Really? Someone uses this book in their campaign? Wonder what that's like. Wait, don't tell me. Forget I asked.![]()
Zireal said:I disliked the additional ability score, but Perform wasn't bad. At least some of the feats made sense of "chainmail bikini".
I'm currently running a Forgotten Realms campaign that uses the Sisters of Rapture material, BOEF and some other similar-themed 3rd party material. I've modified the Sisters background heavily to fit with Forgotten Realms and the campaign itself, but the campaign is a high-powered one with an excellent storyline. We play on d20Pro as well as have RP on our forums and MSN.
I'm currently running a Forgotten Realms campaign that uses the Sisters of Rapture material, BOEF and some other similar-themed 3rd party material. I've modified the Sisters background heavily to fit with Forgotten Realms and the campaign itself, but the campaign is a high-powered one with an excellent storyline. We play on d20Pro as well as have RP on our forums and MSN.
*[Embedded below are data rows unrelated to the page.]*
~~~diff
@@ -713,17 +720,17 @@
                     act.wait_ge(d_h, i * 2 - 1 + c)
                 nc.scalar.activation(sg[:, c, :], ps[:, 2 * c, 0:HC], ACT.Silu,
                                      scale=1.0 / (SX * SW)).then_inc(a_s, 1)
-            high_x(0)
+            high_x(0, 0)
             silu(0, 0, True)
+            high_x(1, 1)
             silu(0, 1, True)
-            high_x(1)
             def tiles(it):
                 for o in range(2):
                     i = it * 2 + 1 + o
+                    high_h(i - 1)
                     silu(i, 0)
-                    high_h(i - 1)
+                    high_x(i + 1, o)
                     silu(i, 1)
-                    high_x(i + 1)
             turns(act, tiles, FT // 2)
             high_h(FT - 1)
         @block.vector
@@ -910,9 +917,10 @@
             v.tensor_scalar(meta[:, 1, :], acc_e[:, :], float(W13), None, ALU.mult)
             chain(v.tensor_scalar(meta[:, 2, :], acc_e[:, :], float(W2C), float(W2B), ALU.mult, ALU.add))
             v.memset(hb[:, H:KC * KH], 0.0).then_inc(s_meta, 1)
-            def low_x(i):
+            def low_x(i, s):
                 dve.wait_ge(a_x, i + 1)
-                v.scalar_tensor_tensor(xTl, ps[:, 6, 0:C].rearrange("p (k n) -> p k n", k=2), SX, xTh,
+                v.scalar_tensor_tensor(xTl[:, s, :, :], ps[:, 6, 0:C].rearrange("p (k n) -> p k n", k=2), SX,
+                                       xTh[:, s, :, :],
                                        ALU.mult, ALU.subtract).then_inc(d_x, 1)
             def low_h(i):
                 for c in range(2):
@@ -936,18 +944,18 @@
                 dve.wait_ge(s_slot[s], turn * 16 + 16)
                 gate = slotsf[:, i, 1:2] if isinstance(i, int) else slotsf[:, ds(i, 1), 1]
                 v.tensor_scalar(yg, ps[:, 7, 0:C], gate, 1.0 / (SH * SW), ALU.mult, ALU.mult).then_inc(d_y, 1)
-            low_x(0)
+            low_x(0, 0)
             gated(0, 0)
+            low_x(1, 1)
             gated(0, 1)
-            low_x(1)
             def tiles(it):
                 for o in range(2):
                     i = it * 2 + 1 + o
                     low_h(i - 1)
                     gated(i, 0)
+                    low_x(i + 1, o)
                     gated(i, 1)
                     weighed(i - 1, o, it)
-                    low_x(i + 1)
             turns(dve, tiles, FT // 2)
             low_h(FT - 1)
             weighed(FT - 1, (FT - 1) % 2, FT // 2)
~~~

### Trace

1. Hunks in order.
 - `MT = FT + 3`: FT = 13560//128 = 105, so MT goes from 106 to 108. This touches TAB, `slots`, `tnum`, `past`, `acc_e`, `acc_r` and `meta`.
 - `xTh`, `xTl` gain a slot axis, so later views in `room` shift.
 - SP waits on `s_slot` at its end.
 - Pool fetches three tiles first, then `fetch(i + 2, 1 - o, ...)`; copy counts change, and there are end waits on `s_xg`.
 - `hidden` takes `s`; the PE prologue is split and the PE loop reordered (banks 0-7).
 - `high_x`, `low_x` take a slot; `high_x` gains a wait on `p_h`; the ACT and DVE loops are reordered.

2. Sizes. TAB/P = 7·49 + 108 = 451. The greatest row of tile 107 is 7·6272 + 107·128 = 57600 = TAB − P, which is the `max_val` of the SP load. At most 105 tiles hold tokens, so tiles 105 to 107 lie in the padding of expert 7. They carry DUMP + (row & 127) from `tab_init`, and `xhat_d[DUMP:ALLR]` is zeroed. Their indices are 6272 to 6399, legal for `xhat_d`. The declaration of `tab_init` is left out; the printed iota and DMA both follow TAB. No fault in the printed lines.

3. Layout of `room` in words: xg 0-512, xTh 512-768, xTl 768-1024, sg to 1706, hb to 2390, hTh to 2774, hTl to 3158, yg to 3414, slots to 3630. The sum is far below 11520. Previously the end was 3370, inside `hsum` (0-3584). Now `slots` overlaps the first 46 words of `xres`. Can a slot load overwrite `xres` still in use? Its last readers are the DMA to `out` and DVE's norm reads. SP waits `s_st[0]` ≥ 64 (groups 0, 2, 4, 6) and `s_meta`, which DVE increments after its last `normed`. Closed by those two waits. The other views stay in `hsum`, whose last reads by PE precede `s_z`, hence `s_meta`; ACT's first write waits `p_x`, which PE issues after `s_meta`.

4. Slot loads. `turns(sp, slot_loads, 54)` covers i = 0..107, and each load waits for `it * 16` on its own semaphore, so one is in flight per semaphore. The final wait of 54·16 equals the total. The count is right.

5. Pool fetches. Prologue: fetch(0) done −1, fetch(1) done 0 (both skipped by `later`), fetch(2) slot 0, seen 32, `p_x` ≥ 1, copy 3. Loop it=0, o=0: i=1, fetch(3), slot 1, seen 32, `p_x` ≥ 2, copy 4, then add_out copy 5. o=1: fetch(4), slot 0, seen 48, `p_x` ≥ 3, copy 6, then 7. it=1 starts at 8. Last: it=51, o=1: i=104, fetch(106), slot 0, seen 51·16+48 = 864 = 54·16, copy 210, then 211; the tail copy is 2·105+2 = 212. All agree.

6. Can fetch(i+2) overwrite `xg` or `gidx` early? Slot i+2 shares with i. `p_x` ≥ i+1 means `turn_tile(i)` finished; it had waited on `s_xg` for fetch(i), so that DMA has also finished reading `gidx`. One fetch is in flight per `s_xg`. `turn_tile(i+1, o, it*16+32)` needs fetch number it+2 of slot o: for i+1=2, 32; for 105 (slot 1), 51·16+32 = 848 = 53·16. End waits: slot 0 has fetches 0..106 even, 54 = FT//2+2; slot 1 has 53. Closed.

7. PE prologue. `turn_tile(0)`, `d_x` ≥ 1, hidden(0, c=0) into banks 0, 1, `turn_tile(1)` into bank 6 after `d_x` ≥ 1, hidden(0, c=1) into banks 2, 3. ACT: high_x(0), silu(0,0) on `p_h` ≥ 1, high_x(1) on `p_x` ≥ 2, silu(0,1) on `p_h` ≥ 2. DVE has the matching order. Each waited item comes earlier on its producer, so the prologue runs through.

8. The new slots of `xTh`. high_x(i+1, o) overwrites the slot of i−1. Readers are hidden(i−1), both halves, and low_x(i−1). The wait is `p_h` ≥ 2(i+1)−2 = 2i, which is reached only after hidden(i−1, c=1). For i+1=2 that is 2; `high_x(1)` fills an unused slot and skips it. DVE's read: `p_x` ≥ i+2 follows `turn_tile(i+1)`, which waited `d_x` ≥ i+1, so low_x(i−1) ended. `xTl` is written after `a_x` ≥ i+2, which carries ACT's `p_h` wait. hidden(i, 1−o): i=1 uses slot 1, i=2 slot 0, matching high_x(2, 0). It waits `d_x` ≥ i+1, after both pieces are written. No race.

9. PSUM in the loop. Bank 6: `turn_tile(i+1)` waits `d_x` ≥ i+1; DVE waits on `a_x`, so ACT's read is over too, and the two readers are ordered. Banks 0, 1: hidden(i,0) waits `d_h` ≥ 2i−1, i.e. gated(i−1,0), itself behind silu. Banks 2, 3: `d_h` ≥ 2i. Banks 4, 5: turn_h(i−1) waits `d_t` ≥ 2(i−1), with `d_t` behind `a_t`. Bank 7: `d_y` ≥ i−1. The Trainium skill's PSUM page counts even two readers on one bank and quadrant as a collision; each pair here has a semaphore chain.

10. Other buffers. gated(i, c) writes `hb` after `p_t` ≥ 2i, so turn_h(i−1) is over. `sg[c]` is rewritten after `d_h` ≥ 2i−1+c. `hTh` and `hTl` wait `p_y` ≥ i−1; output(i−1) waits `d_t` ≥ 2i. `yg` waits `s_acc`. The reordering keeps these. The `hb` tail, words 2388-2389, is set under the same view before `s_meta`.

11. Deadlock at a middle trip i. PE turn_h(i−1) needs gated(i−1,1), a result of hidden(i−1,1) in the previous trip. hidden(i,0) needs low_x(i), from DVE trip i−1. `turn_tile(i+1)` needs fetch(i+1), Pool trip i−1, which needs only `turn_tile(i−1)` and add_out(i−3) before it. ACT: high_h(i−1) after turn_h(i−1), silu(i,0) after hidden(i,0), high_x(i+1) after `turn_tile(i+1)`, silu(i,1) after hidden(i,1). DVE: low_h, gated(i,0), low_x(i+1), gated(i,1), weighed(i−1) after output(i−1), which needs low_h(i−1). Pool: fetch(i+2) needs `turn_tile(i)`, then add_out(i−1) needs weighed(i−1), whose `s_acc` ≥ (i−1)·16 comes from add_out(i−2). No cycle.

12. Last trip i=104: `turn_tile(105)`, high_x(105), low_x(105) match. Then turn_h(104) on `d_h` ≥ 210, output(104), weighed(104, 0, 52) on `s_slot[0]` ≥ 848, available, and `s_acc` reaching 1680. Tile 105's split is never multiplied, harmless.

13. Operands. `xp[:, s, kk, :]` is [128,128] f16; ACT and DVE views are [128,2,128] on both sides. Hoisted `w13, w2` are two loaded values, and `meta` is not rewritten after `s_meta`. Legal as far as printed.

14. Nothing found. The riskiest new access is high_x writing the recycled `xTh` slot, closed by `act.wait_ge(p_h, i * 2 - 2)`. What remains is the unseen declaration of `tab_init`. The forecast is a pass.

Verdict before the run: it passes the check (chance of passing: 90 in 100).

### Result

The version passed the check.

I'm pretty experienced with the Sisters of Rapture, BOEF and those kinds of materials. They can really add flavor to a campaign and make it unique: you just have to balance that flavor with the reality of the rules, adjusting things to fit. Just like any material you include, its only as hard as you make it.
I will say that Sisters of Rapture is an excellent book. It is an interesting take on the classic intimate theme, though unless you are really going to make the Sisters a central part of your campaign, it won't have a lot of information that can assist you, where BOEF is very wide-scoped (if odd).
Not to turn it into a shameless plug, but I'm always looking for new players and if anyone is interested in knowing more about the campaign I'm running, I'd be happy to link you.
The most broken thing that I saw in the BoEF was the pleasurable magic weapon quality.
This magic weapon quality makes your weapon deal nonlethal damage, and also causes a creature hit by it - on every single hit, mind you - to make a DC 15 Will save, or be affected by an orgasmic vibrations spell.
Now, by itself the concept of a weapon that causes people to have an orgasm when hit with it is probably too silly for most people, but that's not the problem. The problem is that if you fail the save against orgasmic vibrations, you're dazed for 1 round per caster level (the magic weapon quality has a minimum caster level of 7).
So effectively, every hit with a pleasurable weapon forces a creature to make a Will save or be taken out of the fight for 7 rounds. I'm sorry, but that's broken as hell.